Q: How would we name foreign keys if there are two going to the same table?

A: Imagine having a "users" table with two columns "child_user_id" and "parent_user_id", both referencing "users". The foreign keys on such columns could simply be named "child" and "parent".

2 comments

> Too bad they were not invented until SQL-89, and could thus not be considered when the JOIN syntax we all know was designed and formalized by ANSI in SQL-86.

TIL!

> After renaming the foreign keys

The idea about using FK as a JOIN target is interesting. While developing a syntax for PostgREST resource embedding[1], I also reached the conclusion that FKs would be a convenient way to join tables(also suggested renaming them as you do here).

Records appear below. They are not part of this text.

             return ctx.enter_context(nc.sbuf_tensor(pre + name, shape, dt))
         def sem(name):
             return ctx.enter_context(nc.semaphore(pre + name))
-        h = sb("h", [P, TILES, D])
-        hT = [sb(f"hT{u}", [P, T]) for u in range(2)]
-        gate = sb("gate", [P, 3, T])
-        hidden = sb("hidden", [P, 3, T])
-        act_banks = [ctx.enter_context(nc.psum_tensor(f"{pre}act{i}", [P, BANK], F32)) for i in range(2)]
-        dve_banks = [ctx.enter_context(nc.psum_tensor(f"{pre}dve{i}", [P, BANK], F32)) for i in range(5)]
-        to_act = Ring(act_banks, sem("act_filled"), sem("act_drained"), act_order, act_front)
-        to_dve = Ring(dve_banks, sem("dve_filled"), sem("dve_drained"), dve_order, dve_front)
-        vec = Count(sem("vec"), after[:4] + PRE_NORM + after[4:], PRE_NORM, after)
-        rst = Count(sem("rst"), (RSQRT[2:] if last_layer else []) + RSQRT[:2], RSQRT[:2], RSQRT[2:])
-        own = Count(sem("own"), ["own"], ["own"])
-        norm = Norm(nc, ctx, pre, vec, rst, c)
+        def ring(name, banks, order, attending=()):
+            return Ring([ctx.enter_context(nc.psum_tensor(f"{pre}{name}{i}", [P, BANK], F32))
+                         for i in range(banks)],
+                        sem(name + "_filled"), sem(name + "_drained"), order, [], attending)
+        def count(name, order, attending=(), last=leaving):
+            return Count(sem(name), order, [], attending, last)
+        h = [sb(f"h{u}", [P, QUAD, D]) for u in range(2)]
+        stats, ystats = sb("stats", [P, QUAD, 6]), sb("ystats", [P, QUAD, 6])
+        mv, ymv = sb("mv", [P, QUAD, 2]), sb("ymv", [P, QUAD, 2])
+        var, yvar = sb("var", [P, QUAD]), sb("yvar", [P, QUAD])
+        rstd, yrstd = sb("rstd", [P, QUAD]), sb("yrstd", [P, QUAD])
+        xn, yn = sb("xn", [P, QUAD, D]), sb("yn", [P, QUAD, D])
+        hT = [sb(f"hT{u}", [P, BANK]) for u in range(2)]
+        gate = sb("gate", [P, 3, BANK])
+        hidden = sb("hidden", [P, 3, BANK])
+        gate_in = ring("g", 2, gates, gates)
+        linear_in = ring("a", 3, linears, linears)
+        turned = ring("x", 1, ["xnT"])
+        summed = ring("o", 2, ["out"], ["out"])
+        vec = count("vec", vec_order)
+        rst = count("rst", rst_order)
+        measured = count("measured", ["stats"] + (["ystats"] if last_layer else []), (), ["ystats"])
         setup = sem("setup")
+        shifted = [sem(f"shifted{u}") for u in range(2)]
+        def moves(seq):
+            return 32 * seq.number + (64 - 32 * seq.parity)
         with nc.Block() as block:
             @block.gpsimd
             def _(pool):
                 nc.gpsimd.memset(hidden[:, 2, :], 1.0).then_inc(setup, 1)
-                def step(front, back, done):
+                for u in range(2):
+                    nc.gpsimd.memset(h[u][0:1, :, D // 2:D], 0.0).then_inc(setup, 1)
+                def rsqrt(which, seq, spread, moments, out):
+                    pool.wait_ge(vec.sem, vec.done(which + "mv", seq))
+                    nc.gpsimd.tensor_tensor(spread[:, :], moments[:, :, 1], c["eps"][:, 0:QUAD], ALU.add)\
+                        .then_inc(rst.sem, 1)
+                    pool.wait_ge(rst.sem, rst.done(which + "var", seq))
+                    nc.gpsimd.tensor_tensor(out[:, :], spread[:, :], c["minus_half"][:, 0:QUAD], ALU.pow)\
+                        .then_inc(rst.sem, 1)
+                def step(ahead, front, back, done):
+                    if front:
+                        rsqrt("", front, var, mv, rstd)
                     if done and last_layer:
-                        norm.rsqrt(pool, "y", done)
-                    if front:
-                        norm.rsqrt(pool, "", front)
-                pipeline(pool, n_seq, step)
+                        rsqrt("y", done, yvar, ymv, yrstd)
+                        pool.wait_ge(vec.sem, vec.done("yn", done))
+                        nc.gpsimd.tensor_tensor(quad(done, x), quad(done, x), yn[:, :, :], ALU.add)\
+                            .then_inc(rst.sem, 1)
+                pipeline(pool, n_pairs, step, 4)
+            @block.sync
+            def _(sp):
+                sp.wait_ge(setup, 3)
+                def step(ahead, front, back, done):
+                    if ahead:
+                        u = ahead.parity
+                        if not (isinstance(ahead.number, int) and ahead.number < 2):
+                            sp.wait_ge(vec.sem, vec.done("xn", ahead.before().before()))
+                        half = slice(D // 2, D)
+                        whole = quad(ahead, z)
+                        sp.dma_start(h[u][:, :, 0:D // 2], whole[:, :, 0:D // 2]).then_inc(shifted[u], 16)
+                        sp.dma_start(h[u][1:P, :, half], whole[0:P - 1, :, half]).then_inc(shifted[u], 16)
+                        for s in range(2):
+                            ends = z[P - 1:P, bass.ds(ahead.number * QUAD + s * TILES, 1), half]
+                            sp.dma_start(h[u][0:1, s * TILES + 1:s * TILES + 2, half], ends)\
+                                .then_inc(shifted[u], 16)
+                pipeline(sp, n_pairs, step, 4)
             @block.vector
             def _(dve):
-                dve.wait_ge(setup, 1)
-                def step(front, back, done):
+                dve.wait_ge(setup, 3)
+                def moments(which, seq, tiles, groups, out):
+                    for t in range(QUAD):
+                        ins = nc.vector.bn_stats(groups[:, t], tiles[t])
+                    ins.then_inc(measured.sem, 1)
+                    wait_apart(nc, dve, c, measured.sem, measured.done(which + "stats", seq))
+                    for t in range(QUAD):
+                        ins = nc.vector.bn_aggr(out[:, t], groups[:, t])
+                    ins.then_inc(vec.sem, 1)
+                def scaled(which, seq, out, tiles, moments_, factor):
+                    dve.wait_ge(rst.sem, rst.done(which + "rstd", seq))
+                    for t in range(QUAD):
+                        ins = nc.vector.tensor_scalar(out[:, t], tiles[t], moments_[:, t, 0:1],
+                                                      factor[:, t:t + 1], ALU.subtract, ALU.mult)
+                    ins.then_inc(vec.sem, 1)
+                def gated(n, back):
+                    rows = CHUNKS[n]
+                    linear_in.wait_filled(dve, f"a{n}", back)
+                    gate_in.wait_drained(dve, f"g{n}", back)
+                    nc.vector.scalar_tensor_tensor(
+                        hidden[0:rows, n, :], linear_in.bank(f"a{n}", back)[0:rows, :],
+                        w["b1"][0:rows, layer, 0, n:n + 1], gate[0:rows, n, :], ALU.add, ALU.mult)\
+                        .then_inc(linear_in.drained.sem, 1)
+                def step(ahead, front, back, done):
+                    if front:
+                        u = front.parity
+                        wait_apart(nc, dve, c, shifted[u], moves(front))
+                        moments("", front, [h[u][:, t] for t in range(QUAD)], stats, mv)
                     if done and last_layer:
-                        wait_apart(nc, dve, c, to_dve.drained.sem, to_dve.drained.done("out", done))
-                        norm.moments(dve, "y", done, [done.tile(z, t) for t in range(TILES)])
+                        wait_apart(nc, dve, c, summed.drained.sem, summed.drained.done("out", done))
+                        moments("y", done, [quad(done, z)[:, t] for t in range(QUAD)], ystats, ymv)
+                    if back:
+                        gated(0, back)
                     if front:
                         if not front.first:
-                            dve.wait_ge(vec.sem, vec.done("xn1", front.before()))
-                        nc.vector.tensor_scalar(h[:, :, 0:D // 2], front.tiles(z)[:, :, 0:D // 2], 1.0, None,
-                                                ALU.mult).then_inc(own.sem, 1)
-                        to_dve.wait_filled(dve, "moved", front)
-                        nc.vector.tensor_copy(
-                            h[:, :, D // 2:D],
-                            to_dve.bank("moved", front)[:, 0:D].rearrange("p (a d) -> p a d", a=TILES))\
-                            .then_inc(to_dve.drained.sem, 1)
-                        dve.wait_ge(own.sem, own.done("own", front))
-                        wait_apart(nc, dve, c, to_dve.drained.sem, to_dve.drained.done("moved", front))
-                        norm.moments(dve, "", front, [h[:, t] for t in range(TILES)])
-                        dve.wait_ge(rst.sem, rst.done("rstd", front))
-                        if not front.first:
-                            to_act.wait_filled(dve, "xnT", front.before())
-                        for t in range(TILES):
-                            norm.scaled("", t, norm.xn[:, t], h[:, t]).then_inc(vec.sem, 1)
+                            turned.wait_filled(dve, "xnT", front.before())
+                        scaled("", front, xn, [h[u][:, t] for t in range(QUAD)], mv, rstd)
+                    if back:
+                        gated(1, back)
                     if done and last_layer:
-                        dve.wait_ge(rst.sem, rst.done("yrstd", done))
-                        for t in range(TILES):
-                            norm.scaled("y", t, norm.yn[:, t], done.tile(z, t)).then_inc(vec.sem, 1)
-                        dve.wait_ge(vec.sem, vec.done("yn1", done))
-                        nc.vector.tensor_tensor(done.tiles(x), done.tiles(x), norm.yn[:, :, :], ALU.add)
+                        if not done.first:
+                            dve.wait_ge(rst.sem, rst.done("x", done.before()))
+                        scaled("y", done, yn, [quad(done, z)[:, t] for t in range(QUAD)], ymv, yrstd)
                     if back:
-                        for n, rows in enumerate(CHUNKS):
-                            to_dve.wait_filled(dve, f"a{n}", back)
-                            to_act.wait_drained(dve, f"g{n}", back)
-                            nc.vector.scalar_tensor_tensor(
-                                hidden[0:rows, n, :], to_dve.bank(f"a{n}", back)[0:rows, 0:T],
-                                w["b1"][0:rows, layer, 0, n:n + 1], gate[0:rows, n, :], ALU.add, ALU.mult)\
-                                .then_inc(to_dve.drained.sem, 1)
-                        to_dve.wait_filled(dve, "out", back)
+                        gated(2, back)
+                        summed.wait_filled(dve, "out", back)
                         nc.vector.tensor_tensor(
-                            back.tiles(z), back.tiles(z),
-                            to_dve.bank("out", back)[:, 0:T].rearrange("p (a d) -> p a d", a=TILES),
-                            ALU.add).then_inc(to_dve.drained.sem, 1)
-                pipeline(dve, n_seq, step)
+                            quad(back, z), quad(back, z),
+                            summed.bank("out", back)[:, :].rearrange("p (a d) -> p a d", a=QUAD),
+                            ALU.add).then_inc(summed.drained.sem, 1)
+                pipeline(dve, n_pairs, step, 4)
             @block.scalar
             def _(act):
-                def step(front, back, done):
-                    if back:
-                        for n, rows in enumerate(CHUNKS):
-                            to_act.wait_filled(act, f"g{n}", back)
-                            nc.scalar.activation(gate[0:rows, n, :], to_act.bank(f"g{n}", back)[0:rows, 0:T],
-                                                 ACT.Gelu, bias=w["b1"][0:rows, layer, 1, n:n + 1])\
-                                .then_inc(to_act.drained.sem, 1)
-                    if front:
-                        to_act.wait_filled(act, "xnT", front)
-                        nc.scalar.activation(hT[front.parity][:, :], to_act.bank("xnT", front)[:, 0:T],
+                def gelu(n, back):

IIRC, self joins are still an issue with FK joining.

[1]: https://postgrest.org/en/v7.0.0/api.html#embedding-disambigu...

Hi Steve,

Many thanks for making PostgREST, I'm using it for all my projects!

I'm trying to understand the problem you see with self joins. Why would it be a problem? At the end of my comment, I gave an example with a users table, for such a table, an expression such as "FROM users JOIN users->parent" would join-in users two times, but two different rows of users, since "users->parent" would follow the foreign key "parent".

You may be interested in the USING clause SQL-92 added for foreign keys where the referencing columns have the same name as the referenced columns: JOIN b USING (a_id). The only major RDBMS that doesn't support it is SQL Server afaik.
Yes, I know about USING, and you probably know about the one big issue it has; if you add a column name with the same name to some table included, then you get an error due to the ambiguity.

Example:

  SELECT
    language.name,
    COUNT(*)
  FROM rental
  JOIN customer USING (customer_id)
  JOIN address USING (address_id)
  JOIN city USING (city_id)
  JOIN country USING (country_id)
  JOIN inventory USING (inventory_id)
  JOIN film USING (film_id)
  JOIN language USING (language_id)
  WHERE country.country = 'Sweden'
  GROUP BY language.name
Works fine, but if we do

  ALTER TABLE rental ADD address_id integer;
Then we get

  ERROR:  common column name "address_id" appears more than once in left table
The foreign key based join approach doesn't suffer from this problem, since there which columns to join on is explicit and stable.